ACTION ITEM:
Work out how many lines in the data that follows contain "stats". Write nothing but the number.

EXERCISE MATERIALS:
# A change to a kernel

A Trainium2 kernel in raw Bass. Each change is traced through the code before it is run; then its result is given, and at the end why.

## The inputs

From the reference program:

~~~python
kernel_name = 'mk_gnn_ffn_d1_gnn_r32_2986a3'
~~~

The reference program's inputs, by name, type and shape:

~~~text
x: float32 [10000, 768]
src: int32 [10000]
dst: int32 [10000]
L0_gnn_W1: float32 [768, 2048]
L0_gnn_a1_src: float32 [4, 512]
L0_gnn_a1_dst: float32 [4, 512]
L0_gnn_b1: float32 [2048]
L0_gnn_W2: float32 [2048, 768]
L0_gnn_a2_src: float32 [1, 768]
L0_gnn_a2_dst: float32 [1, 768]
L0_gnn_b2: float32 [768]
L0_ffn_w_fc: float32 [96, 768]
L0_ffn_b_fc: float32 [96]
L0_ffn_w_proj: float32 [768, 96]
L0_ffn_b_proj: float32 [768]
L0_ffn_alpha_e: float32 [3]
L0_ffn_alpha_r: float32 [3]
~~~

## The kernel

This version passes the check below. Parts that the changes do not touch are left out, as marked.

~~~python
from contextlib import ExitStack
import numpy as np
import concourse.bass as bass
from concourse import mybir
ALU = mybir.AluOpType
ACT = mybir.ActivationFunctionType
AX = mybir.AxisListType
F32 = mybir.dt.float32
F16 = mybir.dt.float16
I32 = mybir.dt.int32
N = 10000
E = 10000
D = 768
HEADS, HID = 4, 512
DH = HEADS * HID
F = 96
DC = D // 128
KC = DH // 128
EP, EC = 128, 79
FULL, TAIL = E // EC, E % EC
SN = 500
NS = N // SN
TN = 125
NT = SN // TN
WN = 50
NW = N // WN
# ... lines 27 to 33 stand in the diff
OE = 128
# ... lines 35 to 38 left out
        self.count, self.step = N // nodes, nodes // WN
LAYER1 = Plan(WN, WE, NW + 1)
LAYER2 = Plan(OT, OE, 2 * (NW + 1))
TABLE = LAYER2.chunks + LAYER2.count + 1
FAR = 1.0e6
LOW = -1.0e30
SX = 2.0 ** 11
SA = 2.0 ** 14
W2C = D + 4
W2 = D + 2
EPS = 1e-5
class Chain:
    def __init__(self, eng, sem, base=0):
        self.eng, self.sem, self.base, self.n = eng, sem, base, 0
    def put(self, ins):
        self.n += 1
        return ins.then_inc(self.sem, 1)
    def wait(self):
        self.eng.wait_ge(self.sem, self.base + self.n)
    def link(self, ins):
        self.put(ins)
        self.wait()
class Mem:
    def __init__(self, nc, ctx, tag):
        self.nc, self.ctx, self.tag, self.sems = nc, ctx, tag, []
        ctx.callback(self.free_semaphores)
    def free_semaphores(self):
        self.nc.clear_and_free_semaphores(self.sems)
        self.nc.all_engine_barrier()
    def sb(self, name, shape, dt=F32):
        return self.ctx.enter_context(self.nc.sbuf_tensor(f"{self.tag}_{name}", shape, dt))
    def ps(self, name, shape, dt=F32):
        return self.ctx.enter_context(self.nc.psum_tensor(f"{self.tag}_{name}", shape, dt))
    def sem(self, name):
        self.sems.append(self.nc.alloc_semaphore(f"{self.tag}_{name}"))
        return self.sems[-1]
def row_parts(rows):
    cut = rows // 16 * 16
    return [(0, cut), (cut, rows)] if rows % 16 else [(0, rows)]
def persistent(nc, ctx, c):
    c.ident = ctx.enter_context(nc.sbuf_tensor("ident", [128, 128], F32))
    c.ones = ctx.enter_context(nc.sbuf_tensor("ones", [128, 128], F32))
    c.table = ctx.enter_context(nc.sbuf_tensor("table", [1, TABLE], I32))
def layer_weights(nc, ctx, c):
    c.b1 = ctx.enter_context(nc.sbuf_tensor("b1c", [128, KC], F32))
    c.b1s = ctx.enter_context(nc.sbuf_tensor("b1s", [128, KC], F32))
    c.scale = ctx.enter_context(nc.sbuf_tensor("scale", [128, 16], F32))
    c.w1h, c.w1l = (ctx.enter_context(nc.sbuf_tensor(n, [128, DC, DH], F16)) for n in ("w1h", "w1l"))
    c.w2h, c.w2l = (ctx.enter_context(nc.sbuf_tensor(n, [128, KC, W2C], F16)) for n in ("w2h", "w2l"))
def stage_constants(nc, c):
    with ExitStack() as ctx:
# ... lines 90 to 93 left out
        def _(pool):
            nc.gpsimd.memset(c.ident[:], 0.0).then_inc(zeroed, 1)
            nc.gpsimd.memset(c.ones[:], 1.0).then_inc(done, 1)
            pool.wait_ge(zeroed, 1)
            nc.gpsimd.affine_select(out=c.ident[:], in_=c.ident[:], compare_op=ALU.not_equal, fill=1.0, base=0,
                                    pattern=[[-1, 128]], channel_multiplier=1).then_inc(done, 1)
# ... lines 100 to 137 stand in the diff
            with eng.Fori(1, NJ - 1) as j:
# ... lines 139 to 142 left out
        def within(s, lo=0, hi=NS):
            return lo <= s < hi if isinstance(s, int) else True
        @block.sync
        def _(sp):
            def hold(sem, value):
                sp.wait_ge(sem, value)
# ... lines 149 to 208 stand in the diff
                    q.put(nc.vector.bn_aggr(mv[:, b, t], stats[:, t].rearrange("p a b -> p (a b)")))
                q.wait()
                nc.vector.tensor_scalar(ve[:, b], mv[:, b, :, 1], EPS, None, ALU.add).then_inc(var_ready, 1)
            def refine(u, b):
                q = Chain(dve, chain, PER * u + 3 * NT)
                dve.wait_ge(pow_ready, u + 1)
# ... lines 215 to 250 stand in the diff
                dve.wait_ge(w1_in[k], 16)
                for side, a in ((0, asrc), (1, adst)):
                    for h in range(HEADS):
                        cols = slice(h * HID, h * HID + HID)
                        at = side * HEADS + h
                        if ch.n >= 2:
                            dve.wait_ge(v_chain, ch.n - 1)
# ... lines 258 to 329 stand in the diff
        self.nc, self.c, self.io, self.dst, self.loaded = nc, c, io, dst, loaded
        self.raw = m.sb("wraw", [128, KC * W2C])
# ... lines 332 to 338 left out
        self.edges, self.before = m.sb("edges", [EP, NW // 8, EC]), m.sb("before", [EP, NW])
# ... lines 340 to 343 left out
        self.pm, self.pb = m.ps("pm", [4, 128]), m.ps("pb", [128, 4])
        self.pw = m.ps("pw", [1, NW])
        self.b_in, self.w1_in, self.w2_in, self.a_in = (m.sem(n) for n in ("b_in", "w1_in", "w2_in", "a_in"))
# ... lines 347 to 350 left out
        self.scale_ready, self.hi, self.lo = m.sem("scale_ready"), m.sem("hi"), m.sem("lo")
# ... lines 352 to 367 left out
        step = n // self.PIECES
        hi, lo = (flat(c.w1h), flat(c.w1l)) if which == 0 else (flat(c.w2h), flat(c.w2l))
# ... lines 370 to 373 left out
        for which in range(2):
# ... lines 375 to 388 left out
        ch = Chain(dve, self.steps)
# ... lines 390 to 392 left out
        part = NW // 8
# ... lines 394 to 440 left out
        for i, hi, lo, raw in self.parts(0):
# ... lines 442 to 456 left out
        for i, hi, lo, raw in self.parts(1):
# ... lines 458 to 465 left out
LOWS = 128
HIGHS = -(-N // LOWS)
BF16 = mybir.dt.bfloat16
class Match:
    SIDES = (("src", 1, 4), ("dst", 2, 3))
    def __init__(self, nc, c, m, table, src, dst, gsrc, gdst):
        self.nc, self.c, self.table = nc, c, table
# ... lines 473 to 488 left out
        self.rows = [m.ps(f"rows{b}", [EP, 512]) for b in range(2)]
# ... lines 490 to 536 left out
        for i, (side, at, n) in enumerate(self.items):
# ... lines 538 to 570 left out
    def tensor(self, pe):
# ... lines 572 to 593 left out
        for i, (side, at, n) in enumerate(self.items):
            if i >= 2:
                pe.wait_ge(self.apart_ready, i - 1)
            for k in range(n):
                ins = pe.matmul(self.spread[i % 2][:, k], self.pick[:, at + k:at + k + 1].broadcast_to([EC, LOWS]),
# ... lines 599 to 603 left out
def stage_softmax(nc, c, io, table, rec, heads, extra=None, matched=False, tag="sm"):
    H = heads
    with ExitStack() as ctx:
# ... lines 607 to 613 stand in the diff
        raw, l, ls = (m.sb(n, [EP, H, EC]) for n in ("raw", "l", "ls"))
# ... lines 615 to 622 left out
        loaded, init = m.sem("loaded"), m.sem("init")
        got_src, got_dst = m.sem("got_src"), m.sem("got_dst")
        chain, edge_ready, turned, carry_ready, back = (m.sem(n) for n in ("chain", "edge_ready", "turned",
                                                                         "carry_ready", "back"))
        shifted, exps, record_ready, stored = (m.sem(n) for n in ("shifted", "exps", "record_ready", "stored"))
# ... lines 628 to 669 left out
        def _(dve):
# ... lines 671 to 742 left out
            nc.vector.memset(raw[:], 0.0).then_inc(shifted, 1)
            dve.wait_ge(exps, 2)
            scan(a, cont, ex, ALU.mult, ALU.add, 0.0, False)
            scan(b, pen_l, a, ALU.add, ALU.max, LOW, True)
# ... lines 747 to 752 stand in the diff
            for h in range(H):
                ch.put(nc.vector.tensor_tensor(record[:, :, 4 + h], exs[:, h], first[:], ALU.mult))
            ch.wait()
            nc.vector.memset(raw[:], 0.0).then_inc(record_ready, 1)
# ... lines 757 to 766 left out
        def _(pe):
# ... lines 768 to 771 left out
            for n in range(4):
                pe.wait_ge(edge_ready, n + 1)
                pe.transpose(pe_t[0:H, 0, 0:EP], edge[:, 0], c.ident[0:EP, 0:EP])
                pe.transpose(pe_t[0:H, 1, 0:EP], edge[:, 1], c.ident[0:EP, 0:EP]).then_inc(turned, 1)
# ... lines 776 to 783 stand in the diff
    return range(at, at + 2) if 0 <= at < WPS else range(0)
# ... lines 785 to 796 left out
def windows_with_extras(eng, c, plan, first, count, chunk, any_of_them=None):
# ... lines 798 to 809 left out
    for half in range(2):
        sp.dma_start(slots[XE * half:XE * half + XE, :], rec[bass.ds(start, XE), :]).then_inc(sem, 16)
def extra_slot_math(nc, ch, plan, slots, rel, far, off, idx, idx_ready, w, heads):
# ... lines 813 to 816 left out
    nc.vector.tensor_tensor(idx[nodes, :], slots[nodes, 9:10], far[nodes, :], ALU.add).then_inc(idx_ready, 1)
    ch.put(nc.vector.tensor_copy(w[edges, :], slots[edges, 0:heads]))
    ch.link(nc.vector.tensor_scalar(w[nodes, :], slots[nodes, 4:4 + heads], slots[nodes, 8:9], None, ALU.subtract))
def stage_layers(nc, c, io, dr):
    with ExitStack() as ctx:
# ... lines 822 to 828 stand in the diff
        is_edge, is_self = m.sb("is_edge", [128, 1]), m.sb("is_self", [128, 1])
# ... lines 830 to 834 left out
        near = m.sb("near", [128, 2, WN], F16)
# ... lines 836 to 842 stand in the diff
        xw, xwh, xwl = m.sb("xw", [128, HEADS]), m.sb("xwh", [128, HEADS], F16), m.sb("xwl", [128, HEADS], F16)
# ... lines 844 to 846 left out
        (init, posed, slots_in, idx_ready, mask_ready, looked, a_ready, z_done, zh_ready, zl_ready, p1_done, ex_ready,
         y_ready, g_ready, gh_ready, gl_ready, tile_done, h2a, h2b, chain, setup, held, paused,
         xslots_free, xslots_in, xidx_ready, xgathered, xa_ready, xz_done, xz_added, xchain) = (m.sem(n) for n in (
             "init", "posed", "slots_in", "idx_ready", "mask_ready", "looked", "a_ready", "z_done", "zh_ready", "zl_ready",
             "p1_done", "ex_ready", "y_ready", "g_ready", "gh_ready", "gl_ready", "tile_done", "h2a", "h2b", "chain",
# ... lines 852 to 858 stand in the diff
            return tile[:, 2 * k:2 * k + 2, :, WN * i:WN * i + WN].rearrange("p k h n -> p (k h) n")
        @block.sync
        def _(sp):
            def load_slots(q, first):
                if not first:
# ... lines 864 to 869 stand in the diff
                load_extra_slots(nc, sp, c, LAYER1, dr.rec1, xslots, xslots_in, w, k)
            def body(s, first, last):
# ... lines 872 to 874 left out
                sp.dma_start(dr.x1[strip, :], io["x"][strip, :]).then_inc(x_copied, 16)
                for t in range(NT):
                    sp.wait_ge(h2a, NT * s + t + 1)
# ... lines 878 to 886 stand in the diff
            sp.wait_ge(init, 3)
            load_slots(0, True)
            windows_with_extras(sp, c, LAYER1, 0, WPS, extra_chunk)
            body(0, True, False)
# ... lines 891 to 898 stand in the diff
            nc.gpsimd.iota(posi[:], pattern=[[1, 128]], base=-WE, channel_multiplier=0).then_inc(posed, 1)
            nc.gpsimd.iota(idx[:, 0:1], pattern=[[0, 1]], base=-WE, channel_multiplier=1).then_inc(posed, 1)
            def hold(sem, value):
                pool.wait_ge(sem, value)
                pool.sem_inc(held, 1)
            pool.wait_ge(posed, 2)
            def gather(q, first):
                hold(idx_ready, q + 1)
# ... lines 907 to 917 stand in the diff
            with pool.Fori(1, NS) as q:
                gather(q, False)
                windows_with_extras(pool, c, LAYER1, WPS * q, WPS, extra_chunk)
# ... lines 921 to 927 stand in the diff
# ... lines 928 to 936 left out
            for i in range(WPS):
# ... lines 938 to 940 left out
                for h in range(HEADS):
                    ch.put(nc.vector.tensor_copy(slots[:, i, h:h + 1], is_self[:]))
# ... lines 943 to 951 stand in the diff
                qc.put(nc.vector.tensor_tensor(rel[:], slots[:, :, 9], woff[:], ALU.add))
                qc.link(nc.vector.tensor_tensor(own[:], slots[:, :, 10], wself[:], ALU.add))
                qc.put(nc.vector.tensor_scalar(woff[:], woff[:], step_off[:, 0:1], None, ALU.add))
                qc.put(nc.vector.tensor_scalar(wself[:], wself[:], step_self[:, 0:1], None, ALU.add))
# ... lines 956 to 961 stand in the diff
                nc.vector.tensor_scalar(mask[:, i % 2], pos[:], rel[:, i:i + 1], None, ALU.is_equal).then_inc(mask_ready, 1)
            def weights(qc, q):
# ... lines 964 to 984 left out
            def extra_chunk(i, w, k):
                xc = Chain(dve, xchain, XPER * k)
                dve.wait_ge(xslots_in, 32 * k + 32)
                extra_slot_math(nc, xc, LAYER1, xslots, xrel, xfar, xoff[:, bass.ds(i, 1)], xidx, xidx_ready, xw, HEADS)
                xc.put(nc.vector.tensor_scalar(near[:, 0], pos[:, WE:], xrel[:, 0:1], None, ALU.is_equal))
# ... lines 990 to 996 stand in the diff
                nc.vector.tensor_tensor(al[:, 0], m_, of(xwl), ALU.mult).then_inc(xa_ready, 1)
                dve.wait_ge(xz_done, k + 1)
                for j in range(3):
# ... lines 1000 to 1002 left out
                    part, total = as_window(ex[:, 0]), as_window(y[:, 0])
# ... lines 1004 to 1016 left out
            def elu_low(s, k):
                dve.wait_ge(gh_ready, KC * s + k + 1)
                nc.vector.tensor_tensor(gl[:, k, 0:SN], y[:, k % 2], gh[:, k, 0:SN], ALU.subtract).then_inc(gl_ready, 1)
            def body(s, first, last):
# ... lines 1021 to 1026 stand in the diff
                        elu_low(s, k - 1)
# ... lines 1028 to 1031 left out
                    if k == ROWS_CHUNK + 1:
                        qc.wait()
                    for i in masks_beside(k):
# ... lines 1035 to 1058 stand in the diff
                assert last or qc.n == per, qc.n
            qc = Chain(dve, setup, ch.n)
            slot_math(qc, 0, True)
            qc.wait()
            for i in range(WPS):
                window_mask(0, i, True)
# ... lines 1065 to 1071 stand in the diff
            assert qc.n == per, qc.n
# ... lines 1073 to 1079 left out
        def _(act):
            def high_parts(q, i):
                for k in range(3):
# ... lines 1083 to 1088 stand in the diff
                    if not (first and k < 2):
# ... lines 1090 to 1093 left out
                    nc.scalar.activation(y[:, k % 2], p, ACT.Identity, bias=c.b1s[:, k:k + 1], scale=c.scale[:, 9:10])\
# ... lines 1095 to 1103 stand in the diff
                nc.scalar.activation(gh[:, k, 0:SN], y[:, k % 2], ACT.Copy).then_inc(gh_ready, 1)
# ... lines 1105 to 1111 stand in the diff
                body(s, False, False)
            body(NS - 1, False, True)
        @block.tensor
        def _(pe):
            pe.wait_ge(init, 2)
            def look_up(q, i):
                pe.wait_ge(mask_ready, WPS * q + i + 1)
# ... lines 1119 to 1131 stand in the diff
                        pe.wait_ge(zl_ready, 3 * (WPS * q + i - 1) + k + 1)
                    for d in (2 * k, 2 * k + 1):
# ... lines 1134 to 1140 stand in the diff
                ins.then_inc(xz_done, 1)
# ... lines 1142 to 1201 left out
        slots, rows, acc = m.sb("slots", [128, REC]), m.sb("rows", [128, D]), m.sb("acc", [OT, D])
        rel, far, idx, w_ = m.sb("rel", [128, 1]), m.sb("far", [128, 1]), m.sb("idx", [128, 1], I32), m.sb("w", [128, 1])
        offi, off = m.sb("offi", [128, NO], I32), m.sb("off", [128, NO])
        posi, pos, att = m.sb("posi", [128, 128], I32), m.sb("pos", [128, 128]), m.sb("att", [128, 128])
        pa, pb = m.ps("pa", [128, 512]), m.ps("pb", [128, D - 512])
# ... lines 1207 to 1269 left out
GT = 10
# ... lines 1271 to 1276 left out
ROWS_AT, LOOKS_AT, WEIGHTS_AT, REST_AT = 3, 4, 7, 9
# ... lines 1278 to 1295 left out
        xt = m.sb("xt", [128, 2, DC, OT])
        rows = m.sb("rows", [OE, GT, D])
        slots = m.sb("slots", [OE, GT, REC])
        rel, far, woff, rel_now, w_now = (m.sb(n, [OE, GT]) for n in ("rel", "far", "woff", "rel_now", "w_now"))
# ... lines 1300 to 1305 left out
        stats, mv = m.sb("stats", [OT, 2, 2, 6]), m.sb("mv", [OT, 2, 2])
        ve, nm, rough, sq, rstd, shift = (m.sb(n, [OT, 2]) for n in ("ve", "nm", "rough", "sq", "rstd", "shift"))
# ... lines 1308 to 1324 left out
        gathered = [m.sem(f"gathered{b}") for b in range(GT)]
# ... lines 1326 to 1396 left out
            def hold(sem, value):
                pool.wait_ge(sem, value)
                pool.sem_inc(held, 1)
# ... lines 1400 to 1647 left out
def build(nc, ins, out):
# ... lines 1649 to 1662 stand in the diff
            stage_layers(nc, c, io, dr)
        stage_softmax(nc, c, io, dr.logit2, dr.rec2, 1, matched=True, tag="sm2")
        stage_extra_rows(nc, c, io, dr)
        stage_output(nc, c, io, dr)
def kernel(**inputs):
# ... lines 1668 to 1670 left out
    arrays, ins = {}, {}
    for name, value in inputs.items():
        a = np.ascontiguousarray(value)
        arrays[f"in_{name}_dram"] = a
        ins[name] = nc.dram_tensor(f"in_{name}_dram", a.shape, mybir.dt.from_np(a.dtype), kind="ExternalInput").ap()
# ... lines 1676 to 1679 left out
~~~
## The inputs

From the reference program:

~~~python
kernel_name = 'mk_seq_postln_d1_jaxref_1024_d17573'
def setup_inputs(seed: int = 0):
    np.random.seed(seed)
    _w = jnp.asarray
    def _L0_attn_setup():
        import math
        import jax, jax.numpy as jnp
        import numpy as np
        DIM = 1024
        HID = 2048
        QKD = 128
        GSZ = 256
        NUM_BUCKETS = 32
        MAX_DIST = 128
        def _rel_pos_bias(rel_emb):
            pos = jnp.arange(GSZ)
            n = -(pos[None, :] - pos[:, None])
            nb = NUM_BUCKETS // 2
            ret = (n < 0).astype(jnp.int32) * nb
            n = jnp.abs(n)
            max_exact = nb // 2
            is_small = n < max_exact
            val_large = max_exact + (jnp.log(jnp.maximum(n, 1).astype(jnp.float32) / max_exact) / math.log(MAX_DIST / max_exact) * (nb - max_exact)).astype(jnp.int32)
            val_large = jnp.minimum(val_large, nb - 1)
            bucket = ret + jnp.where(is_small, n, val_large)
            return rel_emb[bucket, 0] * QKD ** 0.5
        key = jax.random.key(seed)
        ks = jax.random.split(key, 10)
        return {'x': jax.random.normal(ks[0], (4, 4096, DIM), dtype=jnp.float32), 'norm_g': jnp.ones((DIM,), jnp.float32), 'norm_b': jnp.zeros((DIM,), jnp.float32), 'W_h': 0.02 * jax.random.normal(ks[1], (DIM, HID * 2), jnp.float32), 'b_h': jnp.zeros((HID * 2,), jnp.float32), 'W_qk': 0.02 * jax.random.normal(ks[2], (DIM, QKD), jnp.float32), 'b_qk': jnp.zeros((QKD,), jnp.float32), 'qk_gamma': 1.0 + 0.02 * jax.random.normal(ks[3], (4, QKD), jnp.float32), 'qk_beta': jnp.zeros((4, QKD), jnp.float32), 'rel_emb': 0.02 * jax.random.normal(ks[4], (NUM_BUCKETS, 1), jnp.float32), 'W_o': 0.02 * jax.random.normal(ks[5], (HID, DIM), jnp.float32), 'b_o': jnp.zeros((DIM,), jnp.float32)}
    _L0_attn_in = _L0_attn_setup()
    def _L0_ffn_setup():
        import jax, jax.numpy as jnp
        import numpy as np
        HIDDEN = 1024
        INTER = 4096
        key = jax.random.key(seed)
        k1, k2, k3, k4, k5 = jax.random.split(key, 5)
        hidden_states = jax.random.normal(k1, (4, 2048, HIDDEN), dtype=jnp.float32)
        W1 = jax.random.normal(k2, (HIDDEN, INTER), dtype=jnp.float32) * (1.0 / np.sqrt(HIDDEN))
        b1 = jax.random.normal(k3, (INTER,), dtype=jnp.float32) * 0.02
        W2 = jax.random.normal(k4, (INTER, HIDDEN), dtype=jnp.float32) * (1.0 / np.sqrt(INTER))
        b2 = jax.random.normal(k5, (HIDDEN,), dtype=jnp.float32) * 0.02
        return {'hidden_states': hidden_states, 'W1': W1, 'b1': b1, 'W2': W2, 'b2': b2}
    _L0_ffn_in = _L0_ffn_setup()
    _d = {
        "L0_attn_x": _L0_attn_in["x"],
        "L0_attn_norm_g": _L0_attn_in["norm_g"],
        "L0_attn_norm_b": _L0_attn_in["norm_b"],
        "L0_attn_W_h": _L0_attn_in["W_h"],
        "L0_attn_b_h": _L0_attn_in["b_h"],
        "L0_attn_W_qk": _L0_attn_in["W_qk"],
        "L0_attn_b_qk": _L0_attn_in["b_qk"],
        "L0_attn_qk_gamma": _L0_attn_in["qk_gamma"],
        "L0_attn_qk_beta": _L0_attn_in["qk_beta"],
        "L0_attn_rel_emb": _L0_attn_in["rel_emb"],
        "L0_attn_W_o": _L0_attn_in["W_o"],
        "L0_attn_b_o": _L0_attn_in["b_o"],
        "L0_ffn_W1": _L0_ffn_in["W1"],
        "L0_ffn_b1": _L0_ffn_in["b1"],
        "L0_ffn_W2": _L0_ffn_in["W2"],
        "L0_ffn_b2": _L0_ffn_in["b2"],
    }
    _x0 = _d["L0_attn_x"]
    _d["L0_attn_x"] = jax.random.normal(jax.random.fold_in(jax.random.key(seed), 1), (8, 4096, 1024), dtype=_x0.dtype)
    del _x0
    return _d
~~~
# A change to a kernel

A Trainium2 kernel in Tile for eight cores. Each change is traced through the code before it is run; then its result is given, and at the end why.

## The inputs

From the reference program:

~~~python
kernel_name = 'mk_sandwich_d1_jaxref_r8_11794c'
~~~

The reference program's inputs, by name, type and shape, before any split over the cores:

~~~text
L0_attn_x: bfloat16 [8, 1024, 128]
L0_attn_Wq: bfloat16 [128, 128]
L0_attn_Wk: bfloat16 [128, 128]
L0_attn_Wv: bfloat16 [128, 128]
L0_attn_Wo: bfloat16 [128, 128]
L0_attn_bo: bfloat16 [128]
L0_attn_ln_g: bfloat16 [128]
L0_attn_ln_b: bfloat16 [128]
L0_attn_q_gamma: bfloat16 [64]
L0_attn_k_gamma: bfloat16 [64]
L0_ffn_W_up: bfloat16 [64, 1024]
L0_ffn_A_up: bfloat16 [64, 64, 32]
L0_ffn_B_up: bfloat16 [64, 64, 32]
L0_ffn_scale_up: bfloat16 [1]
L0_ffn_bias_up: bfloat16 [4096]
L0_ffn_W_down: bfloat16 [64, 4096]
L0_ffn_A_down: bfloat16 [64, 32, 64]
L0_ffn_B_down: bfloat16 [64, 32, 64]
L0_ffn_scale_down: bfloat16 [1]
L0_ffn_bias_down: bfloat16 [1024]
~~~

EXERCISE RESULT:
2